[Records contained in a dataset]
-*-*-

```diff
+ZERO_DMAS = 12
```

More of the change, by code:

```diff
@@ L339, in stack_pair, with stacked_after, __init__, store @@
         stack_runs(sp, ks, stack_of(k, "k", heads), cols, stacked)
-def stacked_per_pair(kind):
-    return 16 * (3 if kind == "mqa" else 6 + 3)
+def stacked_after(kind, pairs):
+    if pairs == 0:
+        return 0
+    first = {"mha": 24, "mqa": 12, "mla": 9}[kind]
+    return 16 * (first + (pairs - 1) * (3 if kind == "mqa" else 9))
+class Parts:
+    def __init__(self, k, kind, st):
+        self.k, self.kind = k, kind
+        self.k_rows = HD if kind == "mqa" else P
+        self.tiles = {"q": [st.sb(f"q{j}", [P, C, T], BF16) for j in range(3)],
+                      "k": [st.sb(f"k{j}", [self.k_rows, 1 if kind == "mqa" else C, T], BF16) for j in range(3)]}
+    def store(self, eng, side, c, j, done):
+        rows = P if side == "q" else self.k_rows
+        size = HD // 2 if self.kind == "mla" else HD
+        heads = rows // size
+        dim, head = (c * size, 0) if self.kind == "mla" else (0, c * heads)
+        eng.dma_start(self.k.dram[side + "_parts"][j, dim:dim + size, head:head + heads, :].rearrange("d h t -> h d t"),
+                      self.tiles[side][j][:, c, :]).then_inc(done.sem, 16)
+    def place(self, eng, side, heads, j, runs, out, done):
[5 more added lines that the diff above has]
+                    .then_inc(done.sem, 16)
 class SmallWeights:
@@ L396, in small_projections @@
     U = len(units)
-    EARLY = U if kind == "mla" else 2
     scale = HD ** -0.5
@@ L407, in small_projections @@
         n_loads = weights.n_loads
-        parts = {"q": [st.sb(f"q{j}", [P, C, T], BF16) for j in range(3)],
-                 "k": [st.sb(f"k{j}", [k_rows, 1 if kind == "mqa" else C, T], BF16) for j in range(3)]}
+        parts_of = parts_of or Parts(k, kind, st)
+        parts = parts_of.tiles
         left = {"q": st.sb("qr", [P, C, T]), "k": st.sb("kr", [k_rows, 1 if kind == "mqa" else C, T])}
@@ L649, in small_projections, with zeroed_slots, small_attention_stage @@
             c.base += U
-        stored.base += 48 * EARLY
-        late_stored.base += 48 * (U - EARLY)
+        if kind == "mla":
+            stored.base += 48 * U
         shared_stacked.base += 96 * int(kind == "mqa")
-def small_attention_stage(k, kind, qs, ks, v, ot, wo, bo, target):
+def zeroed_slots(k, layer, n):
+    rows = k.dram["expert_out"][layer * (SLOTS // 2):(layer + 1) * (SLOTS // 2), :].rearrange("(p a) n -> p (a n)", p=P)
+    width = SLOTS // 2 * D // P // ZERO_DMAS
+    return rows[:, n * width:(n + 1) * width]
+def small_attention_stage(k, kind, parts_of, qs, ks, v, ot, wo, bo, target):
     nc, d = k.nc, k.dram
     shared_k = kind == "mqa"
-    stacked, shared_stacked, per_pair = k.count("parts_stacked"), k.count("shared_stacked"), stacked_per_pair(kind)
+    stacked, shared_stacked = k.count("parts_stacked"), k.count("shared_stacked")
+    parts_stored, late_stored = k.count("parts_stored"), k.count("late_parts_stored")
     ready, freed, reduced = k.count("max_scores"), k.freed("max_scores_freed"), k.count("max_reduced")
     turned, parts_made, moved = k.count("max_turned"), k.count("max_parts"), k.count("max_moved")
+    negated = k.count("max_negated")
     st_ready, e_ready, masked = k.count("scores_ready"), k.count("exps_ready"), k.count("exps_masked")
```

-*-*-

• _TASK DESCRIPTION_: The expected answer is each line of the records above that includes the string "else".

• _RESPONSE TO THIS EXERCISE_:
-    return 16 * (3 if kind == "mqa" else 6 + 3)
+    return 16 * (first + (pairs - 1) * (3 if kind == "mqa" else 9))
+        self.k_rows = HD if kind == "mqa" else P
+                      "k": [st.sb(f"k{j}", [self.k_rows, 1 if kind == "mqa" else C, T], BF16) for j in range(3)]}
+        rows = P if side == "q" else self.k_rows
+        size = HD // 2 if self.kind == "mla" else HD
+        dim, head = (c * size, 0) if self.kind == "mla" else (0, c * heads)
-    EARLY = U if kind == "mla" else 2
-                 "k": [st.sb(f"k{j}", [k_rows, 1 if kind == "mqa" else C, T], BF16) for j in range(3)]}
         left = {"q": st.sb("qr", [P, C, T]), "k": st.sb("kr", [k_rows, 1 if kind == "mqa" else C, T])}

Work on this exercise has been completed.